Multi-scale variability of surface currents in the Gulf of Tonkin derived from HF radar observations

The surface circulation in the Gulf of Tonkin (GoT) was analyzed using 2.5 year-long dataset from the High-Frequency radar (from April 2014 to October 2016). High temporal resolution of the measurements and large coverage from HFR dataset enable us to characterize the variability of surface circulation in the GoT in a wide range of scales: from tidal to annual scale. A number of techniques of data including rotary spectral analysis (RSA), principal component analysis (PCA), harmonic tidal analysis, coherent analysis, etc. were used to identify the dominant modes of variability.
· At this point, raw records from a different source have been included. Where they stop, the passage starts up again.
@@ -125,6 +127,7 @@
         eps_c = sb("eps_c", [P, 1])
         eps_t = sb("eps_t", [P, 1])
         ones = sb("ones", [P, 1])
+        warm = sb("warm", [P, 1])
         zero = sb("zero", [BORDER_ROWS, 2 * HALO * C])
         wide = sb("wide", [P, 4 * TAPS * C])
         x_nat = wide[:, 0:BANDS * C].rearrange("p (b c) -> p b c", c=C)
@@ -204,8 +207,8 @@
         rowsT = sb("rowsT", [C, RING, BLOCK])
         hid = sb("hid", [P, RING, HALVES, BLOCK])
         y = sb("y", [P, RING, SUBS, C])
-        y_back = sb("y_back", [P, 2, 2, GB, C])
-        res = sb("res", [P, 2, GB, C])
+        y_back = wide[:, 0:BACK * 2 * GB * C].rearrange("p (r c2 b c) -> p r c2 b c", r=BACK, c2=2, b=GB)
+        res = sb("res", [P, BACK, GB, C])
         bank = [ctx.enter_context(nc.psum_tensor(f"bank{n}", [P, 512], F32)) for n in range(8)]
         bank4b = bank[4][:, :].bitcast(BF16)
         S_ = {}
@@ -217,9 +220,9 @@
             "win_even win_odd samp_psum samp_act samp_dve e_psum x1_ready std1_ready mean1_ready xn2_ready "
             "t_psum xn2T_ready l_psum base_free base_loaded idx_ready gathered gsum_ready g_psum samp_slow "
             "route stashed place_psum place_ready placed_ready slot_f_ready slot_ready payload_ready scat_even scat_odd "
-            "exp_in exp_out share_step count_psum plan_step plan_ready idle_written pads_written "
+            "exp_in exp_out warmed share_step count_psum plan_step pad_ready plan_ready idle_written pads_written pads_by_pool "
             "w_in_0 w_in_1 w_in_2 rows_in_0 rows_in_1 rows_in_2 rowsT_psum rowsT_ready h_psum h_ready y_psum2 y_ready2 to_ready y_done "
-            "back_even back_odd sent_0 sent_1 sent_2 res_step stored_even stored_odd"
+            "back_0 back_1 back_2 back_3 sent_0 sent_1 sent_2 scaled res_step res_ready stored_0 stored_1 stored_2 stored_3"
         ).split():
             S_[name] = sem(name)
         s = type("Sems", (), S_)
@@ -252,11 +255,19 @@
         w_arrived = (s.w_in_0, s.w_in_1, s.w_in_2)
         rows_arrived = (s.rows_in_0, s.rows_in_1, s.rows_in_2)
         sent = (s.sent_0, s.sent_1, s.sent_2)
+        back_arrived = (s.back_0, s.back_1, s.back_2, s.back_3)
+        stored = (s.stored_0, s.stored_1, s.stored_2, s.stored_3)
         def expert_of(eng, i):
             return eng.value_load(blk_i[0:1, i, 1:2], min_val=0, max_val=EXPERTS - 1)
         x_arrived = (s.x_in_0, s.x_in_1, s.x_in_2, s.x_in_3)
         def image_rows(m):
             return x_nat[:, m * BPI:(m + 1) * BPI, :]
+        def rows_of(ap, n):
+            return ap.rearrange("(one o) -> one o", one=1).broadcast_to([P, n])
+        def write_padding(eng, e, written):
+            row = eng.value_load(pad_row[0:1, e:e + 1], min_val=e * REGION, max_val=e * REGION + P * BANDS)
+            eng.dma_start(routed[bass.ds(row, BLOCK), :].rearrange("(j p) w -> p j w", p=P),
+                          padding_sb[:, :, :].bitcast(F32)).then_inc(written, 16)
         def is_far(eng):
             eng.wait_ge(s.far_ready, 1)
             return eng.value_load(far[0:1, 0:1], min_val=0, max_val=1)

The tidal motions, accounting for approximately 62% of the total variability, revealed the dominance of diurnal components (K1 and O1) with 4 times larger magnitude than that of semi-diurnal constituent (M2). At seasonal scale, the monsoon wind plays an important role in driving the surface circulation in the GoT. This was supported by a tight correlation (0.7) between the wind stress and current velocities and by a large contribution (more than 50%) of the Ekman-driven component to the total variability of currents in the offshore area. Along the shore, large seasonal variability of circulation was highlighted. During the year, the seaward extension of the coastal current is primarily controlled by the cross-shore wind stress while the flow intensity is modulated by the Red River discharge.